14

253 5 0
                                    


Minął maj i zaczął się piękny czerwiec a wraz z nim cudowne, ciepłe lato. Patrycja szykowała się do ślubu i była tym bardzo podekscytowana. Ja nie bardzo miałam ochotę iść na wesele bo po pierwsze nie miałam w czym i nie wiedziałam co dać w prezencie, a po drugie czekało mnie spotkanie z Adrianem. Jednak wiedziałam, że i Patrycja i Artur mieliby o to do mnie żal, więc musiałam pójść. Uszyłam sobie na tę okazję piękną długą i dość obcisłą sukienkę i sama sobie się w niej podobałam. Diana trochę żałowała, że nie może iść ze mną, ale zrozumiała. Ten dzień miała spędzić z naszą sąsiadką, do której przyjechała wnuczka.

Patrycja poprosiła mnie bym była u niej już rano i pomogła jej się ubrać więc zawitałam do jej rodzinnego domu już o dziesiątej. Miałam okazję poznać rodziców jej i Adriana i od razu ich polubiłam. Byli to weseli starsi ludzie i trzymały się ich żarty. Pan Bogusław na każdy temat umiał znaleźć jakiś dowcip i wszyscy śmialiśmy się do łez.

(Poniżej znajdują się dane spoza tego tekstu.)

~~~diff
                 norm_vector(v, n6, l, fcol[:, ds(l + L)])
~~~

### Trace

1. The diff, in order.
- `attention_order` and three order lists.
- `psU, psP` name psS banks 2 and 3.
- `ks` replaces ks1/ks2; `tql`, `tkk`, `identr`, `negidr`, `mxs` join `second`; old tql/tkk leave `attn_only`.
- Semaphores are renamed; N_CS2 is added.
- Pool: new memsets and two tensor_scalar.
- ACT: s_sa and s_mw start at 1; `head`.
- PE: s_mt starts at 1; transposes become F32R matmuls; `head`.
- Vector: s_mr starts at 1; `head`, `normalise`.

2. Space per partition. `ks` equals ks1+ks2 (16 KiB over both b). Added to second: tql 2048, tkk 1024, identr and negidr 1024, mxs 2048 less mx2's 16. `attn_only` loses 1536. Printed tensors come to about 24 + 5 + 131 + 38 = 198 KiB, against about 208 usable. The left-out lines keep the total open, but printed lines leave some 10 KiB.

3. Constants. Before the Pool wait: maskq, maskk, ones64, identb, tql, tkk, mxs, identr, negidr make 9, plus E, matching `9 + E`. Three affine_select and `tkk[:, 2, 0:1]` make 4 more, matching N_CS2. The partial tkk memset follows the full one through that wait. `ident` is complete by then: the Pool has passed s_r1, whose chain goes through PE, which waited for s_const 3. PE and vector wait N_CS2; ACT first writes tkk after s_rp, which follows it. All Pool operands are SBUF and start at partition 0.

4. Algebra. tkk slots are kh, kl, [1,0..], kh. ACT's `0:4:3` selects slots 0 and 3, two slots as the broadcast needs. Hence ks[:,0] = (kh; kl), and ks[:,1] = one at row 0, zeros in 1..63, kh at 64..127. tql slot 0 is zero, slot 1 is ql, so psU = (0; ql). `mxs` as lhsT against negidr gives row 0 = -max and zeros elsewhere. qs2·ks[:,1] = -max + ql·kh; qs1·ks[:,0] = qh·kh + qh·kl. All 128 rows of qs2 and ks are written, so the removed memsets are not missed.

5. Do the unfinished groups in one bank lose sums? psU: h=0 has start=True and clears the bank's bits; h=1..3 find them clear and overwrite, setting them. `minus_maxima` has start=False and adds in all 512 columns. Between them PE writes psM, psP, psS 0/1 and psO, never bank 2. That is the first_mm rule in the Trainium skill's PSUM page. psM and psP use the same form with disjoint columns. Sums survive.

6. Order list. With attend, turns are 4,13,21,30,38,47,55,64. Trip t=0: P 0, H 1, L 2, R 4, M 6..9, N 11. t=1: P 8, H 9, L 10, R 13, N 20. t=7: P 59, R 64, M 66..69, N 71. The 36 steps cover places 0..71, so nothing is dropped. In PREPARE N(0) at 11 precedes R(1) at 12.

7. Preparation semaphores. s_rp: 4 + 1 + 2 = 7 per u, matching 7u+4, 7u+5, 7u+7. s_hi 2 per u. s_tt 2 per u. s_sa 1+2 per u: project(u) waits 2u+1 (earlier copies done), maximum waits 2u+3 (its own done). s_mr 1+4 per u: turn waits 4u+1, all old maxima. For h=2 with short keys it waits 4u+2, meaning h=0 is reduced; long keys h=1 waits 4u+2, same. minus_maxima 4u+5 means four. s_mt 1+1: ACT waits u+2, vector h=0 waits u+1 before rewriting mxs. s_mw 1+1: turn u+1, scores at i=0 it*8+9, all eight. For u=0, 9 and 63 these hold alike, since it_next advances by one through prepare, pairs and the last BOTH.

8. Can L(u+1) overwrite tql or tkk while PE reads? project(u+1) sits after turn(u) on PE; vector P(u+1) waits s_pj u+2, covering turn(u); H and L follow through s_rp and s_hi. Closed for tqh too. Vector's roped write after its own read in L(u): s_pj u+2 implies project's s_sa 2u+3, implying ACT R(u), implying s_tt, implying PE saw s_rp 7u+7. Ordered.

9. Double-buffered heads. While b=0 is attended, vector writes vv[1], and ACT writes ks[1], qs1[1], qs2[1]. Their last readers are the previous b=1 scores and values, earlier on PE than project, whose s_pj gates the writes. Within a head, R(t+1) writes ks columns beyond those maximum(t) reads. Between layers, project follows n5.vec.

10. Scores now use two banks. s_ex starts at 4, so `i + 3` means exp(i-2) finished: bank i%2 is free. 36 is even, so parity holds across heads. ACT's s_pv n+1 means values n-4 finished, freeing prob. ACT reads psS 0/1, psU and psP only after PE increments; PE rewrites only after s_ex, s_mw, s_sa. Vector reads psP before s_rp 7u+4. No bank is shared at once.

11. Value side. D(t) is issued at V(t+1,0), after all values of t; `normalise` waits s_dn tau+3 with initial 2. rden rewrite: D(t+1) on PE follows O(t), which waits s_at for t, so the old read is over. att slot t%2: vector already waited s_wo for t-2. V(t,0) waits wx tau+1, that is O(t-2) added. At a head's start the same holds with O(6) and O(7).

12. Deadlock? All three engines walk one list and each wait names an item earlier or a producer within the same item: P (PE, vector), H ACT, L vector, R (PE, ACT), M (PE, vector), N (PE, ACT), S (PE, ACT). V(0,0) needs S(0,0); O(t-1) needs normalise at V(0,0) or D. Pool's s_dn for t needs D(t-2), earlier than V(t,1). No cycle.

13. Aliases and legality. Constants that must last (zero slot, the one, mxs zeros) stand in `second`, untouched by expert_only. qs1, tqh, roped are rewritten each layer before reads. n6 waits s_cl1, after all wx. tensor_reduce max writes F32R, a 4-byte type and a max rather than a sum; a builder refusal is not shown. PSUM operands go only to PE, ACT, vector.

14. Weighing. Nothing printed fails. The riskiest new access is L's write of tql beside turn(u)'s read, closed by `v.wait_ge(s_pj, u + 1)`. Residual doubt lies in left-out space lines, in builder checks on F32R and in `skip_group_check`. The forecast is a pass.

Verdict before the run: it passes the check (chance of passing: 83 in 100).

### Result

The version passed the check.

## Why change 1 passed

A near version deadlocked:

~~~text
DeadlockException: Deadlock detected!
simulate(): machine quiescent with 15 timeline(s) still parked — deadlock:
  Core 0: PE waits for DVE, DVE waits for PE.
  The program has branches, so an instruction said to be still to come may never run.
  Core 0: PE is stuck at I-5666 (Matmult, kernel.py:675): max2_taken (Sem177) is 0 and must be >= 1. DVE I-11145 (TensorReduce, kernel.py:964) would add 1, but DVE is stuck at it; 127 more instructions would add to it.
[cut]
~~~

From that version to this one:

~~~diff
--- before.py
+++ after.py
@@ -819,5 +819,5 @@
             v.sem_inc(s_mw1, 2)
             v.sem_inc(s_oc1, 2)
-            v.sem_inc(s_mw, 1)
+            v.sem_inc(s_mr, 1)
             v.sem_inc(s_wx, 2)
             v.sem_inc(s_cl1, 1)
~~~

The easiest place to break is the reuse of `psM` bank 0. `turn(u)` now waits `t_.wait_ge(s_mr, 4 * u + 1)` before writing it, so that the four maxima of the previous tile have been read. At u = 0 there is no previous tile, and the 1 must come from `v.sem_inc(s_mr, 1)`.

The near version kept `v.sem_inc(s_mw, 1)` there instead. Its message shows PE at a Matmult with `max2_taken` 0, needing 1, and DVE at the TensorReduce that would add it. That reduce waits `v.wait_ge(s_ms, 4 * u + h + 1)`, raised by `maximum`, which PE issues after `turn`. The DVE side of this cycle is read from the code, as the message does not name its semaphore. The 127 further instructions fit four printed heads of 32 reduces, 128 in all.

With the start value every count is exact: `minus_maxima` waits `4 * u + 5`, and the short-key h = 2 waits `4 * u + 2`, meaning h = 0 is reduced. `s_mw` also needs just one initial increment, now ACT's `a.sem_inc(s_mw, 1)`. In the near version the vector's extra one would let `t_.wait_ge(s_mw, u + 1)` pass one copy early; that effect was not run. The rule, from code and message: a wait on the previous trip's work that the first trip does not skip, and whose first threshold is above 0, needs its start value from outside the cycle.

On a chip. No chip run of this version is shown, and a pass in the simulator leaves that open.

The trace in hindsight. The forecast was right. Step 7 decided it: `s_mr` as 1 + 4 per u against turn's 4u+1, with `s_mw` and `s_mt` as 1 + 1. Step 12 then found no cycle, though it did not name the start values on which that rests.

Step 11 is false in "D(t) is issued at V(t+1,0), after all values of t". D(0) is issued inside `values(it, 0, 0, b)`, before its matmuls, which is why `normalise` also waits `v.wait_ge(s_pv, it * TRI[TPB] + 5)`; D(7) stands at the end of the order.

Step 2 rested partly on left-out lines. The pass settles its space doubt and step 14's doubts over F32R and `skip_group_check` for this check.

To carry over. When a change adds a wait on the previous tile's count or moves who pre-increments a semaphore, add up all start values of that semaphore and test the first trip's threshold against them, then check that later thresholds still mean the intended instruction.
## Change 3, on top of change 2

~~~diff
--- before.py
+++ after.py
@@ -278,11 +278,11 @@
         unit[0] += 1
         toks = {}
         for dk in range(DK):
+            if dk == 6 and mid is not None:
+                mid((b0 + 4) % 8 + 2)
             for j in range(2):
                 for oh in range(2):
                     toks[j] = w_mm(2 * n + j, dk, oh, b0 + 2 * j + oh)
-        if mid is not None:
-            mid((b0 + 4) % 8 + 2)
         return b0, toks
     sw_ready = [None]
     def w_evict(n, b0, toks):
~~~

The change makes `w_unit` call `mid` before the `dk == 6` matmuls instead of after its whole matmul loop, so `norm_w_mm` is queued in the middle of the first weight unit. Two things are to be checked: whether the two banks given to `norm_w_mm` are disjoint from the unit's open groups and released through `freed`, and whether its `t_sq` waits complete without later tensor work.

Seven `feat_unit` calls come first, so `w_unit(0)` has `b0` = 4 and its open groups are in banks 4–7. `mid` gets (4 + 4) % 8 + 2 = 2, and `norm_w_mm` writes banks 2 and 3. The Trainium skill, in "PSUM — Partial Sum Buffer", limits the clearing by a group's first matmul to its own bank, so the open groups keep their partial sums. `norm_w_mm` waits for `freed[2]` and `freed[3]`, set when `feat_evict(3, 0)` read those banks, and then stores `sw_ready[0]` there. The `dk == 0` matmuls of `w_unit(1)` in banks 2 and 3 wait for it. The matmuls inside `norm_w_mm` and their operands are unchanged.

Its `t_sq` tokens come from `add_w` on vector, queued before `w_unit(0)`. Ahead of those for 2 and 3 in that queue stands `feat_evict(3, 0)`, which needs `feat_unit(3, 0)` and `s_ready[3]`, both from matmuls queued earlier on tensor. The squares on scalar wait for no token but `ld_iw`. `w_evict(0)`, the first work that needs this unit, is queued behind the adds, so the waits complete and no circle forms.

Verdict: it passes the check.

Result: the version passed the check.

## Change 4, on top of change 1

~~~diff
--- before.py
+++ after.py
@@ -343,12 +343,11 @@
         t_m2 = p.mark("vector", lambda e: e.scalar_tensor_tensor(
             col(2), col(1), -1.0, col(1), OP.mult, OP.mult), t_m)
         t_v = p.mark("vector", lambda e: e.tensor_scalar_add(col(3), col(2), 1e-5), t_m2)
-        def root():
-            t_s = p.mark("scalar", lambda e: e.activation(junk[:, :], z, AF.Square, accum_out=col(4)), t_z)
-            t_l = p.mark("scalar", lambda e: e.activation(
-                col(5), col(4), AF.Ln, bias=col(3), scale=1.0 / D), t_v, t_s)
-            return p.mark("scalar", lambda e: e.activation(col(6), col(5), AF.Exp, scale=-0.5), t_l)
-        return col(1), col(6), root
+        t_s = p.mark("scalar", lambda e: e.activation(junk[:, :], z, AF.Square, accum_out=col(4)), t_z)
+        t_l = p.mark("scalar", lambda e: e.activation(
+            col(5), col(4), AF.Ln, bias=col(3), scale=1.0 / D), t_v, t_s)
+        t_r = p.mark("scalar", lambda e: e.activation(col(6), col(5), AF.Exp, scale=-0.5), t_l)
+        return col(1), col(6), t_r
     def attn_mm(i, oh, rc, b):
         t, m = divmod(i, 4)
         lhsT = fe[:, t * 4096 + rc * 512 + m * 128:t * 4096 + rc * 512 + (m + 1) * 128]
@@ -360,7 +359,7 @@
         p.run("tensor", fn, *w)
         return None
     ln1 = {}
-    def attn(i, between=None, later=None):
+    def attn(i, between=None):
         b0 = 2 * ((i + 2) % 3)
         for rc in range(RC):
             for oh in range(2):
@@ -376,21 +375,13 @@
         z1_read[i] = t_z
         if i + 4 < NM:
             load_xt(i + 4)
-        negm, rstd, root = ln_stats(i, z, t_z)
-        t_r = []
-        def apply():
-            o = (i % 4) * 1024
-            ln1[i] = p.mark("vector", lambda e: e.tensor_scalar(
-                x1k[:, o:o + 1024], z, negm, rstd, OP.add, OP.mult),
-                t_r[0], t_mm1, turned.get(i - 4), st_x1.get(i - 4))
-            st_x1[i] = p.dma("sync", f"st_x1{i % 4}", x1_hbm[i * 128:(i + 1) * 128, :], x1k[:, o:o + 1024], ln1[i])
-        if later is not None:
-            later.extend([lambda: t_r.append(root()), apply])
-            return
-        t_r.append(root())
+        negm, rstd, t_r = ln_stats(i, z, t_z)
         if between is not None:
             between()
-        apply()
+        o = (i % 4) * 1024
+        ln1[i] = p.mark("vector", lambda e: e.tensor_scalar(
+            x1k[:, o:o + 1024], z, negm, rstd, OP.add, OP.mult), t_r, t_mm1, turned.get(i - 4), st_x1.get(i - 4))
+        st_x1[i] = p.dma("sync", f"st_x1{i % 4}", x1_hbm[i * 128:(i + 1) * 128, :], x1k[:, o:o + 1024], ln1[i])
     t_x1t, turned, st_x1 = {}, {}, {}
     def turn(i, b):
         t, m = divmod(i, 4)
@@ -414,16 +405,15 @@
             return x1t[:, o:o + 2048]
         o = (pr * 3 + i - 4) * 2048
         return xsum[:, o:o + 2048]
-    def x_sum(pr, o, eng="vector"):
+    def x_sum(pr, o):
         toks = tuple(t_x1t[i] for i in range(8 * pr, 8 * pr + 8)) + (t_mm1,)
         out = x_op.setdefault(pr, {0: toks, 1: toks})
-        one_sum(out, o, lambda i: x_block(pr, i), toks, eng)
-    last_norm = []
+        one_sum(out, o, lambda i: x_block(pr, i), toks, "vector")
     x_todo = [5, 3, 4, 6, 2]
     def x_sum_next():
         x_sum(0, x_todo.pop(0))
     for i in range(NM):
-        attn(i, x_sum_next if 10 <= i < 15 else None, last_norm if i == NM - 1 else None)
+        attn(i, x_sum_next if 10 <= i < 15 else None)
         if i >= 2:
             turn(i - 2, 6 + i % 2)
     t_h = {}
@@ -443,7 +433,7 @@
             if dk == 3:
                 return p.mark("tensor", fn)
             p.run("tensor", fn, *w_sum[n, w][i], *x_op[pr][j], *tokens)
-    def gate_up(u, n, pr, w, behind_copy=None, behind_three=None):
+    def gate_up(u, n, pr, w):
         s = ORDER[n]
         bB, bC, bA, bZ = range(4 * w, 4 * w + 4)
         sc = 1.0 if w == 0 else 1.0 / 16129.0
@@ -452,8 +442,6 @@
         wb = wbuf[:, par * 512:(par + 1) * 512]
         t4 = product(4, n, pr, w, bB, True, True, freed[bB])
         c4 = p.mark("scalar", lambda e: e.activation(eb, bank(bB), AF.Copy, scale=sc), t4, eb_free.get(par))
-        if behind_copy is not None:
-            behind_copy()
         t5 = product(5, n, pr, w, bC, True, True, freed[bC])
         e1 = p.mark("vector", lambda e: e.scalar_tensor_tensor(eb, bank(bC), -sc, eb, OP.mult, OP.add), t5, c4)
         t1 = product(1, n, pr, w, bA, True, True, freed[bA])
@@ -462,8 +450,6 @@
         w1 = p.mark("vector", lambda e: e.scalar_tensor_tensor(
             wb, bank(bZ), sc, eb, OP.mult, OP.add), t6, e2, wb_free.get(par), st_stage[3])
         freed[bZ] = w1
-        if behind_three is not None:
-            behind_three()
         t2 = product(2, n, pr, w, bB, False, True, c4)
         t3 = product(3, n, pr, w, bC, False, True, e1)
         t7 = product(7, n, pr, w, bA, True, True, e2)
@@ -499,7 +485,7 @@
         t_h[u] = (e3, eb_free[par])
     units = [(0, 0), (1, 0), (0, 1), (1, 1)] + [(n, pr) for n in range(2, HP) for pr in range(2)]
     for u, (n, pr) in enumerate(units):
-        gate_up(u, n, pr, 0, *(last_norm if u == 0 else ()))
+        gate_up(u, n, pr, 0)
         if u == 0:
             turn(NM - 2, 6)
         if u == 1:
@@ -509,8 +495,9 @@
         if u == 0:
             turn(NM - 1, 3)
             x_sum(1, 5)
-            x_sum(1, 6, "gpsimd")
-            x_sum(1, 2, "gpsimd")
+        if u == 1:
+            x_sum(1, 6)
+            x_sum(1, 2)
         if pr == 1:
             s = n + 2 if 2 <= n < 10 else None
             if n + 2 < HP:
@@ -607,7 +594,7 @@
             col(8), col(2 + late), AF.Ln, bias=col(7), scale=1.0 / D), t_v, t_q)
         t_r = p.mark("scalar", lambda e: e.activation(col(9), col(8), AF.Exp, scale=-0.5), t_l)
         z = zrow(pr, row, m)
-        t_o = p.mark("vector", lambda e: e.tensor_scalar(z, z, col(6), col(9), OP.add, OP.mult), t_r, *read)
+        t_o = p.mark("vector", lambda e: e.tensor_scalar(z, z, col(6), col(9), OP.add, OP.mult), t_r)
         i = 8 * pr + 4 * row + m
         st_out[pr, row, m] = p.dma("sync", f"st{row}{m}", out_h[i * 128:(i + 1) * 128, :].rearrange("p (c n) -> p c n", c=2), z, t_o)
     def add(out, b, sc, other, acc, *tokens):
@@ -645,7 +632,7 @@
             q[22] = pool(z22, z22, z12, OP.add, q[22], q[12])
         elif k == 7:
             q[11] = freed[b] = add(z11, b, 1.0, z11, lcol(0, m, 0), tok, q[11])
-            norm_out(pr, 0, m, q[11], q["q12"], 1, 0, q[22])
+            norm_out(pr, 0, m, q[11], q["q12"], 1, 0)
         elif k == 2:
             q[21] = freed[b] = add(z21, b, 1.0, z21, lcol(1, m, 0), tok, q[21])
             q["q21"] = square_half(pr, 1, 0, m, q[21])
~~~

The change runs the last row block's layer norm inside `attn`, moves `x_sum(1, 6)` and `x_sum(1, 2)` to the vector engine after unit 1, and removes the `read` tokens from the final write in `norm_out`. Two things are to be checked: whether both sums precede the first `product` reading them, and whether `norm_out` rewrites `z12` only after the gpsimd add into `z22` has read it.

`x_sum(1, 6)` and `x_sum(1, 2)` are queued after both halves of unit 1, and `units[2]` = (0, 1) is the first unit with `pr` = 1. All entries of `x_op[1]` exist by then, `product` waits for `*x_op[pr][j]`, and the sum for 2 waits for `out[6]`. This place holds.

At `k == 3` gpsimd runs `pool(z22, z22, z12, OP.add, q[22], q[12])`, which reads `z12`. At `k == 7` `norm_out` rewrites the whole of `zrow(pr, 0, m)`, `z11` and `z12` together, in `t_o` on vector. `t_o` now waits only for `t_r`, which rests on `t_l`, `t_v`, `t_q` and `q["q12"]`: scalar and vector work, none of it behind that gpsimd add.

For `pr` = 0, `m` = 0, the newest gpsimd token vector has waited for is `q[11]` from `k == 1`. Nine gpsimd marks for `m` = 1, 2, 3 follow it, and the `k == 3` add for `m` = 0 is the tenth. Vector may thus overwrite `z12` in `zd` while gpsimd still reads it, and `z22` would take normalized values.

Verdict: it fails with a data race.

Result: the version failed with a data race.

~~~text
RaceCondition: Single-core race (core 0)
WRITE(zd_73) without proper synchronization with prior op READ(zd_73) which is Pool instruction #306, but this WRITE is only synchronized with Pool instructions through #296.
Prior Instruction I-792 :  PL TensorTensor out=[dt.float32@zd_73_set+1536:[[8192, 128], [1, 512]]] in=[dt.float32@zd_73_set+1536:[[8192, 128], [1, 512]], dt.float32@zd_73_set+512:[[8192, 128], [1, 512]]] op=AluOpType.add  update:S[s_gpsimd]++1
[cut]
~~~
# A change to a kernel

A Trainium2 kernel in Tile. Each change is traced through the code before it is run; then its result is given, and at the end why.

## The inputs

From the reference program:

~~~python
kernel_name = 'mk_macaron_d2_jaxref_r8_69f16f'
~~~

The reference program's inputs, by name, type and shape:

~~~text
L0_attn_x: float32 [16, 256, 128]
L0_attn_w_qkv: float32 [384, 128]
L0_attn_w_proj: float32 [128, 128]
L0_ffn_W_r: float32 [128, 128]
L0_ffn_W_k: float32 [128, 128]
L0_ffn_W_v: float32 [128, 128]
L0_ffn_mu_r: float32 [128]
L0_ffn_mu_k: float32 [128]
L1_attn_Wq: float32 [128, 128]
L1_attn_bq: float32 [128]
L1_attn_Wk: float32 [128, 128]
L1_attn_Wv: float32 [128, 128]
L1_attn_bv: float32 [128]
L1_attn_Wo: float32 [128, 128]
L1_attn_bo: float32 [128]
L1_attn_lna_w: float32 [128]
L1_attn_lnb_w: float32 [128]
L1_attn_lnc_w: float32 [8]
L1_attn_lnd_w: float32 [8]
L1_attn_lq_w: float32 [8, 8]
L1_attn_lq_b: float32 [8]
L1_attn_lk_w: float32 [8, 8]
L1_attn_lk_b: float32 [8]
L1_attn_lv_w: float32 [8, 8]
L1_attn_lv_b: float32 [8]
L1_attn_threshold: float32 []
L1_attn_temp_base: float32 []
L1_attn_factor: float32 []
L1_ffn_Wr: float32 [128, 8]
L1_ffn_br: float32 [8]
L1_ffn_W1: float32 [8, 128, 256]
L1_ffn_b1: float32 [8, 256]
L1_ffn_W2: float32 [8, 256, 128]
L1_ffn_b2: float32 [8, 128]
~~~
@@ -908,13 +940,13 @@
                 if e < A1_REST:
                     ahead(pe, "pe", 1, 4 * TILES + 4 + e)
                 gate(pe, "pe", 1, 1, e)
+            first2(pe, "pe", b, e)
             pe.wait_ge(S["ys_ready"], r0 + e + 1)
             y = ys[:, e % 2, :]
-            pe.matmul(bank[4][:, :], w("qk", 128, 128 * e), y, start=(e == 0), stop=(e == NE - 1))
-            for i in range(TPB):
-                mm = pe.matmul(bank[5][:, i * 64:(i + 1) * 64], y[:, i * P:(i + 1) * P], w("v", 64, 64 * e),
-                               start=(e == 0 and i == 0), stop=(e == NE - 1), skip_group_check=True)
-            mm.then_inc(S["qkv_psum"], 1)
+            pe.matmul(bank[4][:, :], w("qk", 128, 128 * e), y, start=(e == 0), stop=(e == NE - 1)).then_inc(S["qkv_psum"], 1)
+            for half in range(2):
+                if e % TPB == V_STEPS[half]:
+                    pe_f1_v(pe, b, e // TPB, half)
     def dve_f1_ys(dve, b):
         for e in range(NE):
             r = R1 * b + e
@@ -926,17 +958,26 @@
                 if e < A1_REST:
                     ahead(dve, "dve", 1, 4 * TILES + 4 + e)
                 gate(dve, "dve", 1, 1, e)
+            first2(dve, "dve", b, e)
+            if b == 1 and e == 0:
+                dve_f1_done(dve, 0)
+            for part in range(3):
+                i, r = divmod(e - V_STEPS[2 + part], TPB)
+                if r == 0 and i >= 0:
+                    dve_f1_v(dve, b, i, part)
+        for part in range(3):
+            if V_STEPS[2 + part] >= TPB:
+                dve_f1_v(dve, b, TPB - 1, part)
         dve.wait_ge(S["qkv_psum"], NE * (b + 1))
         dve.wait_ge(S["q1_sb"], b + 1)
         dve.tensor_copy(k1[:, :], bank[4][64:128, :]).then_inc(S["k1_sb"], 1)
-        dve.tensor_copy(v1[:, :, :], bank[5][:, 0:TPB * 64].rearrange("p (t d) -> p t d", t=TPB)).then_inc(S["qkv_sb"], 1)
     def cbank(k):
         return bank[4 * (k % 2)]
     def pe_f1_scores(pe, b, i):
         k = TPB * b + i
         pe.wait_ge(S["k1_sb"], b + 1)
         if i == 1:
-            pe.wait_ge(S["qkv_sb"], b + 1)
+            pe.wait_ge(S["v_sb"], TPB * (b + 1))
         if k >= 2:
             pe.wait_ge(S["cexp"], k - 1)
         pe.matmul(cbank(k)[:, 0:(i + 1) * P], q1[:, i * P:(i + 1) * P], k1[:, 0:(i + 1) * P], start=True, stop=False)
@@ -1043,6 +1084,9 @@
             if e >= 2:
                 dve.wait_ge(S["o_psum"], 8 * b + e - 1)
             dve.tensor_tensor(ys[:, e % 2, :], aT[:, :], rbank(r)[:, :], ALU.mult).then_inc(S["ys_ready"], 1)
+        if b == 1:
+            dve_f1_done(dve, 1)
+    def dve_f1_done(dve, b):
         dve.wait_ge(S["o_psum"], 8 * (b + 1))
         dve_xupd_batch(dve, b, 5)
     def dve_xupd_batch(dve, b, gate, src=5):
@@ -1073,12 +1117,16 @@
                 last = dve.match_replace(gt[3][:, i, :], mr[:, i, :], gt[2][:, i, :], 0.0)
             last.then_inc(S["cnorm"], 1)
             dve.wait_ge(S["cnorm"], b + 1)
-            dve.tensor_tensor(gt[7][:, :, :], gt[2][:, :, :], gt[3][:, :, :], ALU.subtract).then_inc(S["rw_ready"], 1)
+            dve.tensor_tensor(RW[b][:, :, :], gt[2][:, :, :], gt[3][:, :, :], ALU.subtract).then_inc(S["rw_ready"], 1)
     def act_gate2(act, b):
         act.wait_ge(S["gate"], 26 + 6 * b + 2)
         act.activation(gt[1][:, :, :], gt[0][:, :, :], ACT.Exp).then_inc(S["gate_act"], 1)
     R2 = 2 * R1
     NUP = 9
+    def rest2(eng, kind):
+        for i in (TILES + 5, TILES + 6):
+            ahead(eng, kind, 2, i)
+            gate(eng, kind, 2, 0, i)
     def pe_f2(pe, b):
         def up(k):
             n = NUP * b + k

Pani Zosia była pełną ciepła i życzliwą kobietą i bardzo serdecznie się do wszystkich zwracała. Byli zachwyceni zamążpójściem córki jednak dało się odczuć, że szczególnie ojca bardziej by ucieszył ślub syna. On zjawił się z Basią na kilka minut przed przyjazdem pana młodego. Serdecznie przywitał się z rodzicami i siostrą zasypując ją komplementami i gdy jego Basia rozmawiała z panią Zosią podszedł do mnie

-Wyglądasz olśniewająco, to bardzo piękna suknia choć zdecydowanie wolę cię oglądać bez ubrań – szeptał, a ja spiorunowałam go wzrokiem więc uśmiechnął się – Taka piękna kobieta, a ma wzrok bazyliszka. Gdybyś potrafiła zabijać samym spojrzeniem padłbym martwy u twych stóp

-Szkoda więc, że nie potrafię – odpowiedziałam zła i podeszła do nas Patrycja

-Proszę was nie kłóćcie się dziś

-Przecież ja wcale nie mam zamiaru się kłócić – odezwał się - . Powiedziałem miły komplement, ale widzę, że się nie spodobał

-Sama twoja obecność potrafi wytrącić mnie z równowagi

-Bardzo mnie to cieszy, że w mojej obecności potrafisz stracić kontrolę – odparł z chytrym uśmieszkiem i już chciałam mu się odgryźć, ale wtrąciła się Patrycja

-Aniu proszę cię, wiem, że mój brat jest kretynem, ale...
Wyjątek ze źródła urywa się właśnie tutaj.